Previously, we described a very generic process to design an active/passive disaster recovery scenario. The entire architecture hinges on the ability to replicate state from the active site to the passive site. The following are several ways this task can be accomplished. Keep in mind that each workload is different, so these are various approaches that could be used. The ultimate choice depends on the applicability for the target environment.

Backups and Restore

While performing backups can provide invaluable protection against application misconfiguration, bugs or human error, there are performance implications that are applied to a DR strategy. In fact, this approach introduces an RPO that is equal to the frequency of backup for the RTO discussed above.

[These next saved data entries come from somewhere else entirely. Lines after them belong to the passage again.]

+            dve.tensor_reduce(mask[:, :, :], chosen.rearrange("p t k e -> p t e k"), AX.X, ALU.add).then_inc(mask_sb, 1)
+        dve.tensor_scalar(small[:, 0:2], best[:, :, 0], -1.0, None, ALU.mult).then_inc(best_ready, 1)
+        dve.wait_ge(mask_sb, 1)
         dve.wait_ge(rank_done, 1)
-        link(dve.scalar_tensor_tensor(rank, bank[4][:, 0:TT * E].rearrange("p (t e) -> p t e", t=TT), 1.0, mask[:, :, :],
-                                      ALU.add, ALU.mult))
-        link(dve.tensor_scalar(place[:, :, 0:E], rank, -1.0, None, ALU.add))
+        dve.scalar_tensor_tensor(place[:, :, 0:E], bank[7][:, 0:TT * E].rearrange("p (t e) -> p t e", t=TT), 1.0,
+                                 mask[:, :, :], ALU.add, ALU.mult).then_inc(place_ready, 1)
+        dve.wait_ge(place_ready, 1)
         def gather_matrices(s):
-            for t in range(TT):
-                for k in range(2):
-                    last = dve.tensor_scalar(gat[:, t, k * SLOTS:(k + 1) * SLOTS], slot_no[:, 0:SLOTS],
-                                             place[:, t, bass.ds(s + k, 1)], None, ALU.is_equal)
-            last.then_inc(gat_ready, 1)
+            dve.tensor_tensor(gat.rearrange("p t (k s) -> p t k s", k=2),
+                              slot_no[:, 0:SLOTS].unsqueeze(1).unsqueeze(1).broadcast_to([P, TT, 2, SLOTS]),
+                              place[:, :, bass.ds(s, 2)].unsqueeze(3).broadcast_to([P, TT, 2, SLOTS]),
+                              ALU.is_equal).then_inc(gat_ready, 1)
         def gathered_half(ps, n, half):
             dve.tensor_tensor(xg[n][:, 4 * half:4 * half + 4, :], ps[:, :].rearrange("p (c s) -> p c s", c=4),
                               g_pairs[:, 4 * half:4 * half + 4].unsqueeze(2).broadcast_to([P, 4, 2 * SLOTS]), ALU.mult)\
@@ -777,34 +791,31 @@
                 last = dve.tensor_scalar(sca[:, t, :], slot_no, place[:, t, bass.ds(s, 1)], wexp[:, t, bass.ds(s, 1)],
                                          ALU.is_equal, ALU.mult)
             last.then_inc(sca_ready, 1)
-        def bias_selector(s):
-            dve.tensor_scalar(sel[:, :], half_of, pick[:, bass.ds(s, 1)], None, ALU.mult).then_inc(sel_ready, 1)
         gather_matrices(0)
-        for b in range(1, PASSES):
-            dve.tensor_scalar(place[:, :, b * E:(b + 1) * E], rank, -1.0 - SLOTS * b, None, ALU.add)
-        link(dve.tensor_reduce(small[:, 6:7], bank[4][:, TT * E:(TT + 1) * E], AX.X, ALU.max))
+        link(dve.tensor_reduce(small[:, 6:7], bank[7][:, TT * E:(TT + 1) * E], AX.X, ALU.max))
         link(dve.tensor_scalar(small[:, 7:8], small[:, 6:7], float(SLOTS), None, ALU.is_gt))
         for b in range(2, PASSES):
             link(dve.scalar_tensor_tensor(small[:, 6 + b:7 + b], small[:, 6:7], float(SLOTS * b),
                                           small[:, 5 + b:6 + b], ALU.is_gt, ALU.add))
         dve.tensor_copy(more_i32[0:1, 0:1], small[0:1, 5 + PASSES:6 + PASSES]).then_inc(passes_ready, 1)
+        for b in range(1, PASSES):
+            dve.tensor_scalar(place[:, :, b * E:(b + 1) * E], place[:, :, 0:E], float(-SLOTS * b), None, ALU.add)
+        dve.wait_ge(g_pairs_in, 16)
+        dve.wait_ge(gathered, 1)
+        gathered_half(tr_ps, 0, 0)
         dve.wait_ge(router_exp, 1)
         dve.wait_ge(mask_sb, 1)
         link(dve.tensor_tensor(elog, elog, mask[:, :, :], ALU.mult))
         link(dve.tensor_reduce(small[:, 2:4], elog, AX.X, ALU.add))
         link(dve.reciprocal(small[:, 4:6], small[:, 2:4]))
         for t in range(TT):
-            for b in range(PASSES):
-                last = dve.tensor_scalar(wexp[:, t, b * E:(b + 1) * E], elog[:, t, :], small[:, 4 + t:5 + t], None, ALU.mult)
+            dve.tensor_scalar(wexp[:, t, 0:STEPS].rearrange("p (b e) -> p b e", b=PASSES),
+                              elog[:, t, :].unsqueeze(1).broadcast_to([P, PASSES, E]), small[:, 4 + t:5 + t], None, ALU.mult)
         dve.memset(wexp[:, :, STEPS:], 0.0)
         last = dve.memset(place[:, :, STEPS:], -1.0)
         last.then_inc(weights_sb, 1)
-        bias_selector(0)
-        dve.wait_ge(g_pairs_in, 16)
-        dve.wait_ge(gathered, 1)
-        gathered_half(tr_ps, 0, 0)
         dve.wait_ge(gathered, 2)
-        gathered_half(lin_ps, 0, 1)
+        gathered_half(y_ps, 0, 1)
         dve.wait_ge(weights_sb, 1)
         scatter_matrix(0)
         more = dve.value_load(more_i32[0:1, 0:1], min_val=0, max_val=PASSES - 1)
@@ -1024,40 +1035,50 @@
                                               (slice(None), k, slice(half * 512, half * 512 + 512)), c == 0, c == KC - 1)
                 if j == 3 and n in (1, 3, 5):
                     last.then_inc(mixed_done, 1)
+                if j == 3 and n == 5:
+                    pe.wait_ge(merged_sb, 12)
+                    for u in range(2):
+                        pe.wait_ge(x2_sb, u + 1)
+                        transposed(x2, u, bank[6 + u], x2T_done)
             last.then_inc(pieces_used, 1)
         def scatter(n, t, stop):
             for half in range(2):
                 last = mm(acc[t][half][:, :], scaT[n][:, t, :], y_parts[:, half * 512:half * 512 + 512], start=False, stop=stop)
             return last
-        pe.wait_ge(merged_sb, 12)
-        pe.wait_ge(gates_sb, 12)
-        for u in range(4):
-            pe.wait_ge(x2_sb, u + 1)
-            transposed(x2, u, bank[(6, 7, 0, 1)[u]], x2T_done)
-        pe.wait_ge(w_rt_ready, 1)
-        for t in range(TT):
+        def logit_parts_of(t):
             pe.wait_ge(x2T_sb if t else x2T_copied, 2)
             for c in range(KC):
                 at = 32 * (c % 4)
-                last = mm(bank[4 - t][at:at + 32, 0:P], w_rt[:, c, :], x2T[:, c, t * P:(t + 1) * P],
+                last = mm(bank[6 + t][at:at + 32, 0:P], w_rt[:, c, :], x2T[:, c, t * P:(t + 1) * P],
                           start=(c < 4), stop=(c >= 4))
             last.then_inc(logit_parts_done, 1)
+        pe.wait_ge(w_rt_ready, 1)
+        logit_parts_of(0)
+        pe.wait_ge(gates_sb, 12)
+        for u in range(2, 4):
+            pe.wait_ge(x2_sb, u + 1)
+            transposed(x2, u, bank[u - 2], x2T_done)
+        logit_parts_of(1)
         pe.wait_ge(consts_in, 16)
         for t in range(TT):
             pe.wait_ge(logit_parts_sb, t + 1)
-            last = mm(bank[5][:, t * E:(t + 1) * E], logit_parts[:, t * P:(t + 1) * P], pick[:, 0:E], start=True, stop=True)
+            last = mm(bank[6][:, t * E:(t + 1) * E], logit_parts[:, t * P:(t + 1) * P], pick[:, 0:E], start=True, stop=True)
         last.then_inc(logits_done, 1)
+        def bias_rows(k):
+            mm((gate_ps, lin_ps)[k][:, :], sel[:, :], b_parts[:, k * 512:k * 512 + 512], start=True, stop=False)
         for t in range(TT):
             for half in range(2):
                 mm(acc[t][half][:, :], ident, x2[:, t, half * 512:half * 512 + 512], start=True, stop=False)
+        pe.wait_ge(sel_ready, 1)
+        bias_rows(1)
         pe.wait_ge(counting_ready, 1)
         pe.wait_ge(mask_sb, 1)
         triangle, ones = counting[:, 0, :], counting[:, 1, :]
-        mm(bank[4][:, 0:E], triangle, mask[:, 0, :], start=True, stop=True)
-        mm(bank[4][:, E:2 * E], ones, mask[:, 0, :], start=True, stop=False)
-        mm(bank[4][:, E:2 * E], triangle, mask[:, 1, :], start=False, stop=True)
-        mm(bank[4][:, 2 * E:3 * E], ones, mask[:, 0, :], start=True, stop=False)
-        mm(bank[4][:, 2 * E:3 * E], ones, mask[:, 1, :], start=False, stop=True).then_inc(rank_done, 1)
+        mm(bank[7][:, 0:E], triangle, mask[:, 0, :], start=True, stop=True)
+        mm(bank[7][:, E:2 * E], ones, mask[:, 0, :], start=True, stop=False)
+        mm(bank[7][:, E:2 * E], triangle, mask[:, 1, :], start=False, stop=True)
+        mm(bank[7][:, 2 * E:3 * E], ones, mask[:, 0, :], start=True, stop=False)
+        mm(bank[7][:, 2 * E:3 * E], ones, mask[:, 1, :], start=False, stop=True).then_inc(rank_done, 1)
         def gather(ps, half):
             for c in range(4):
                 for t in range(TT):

Modern solutions try to backup the stateful workload while it is serving requests. Many databases must be quiesced before taking a snapshot of their storage or else the snapshot risks being inconsistent preventing the database instance on the recovery side from starting. Quiescing, which roughly corresponds to stopping processing requests and flushing all the OS file caches, might be done very quickly, giving the illusion to the user of uninterrupted service.

Diagram flow showing Global Load Balances between datacenter 1 and datacenter 2 through Front End, Stateful Workload to storage and have them back up in safe back up location and restore

Considering recreating this deployment with Kubernees, it should be noted that Kubernetes does not natively offer the abstractions of backup and restores (snapshots help close the gap), however there are several storage vendors that have introduced backup and restore options as operators.

Volume-Level Replication

With volume replication, state is replicated at the storage level. Volume replication can be synchronous (typically used on low latency scenarios) or asynchronous. In either case, the application must be designed to operate in a way that guarantees storage is always consistent, or at least recoverable.

Diagram flow showing Global Load Balances between datacenter 1 (active) and datacenter 2 (passive) through Front End, Stateful Workload and Volume

Most storage solutions support volume replication, however note that many stateful workloads do not cope well with volume-level replication and there is a risk of data corruption when using this approach.

When implementing this approach in Kubernetes, one should consider that Kubernetes does not offer a standard primitive to set up volume replication between two different clusters. So, at least for the time being, a non native Kubernetes-standard extensions must be used to support this capability.

Configuring volume replication outside of the Kubernetes abstraction is always a possibility. However, since the static nature of this method of configuration usually conflicts with dynamic volume provisioning, careful considerations must be taken into the design.

Application Level Replication

With application level replication, the replication is facilitated by the application itself. Again, the replication can be synchronous or asynchronous. Because the replication is application-driven,, there is a guarantee that storage will always be in a consistent state. Most traditional databases can be configured in this fashion with a primary running in the active site, and a secondary running in the passive site.

Diagram flow showing Global Load Balancer to datacenter 1 (active) and datacenter 2 (passive) through Front End, Stateful Workload (primary) and Volume

In order for the primary to synchronize with the secondary, it must be possible to establish a connection from the master instance to the slave instance (and vice-versa when recovering after a disaster). 

A possible solution to address this issue is to establish a network tunnel between the clusters in such a way that pods in one cluster can directly communicate to pods in the other clusters.

Diagram flow showing Global Load Balancer to datacenter 1 (active) and datacenter 2 (passive) through Ingress, Front End, Stateful Workload (primary), Persistent Volume

Unfortunately, Kubernetes does not offer a standard abstraction to create network tunnels between clusters. However, there are community projects that offer this functionality including Submariner and Cilium.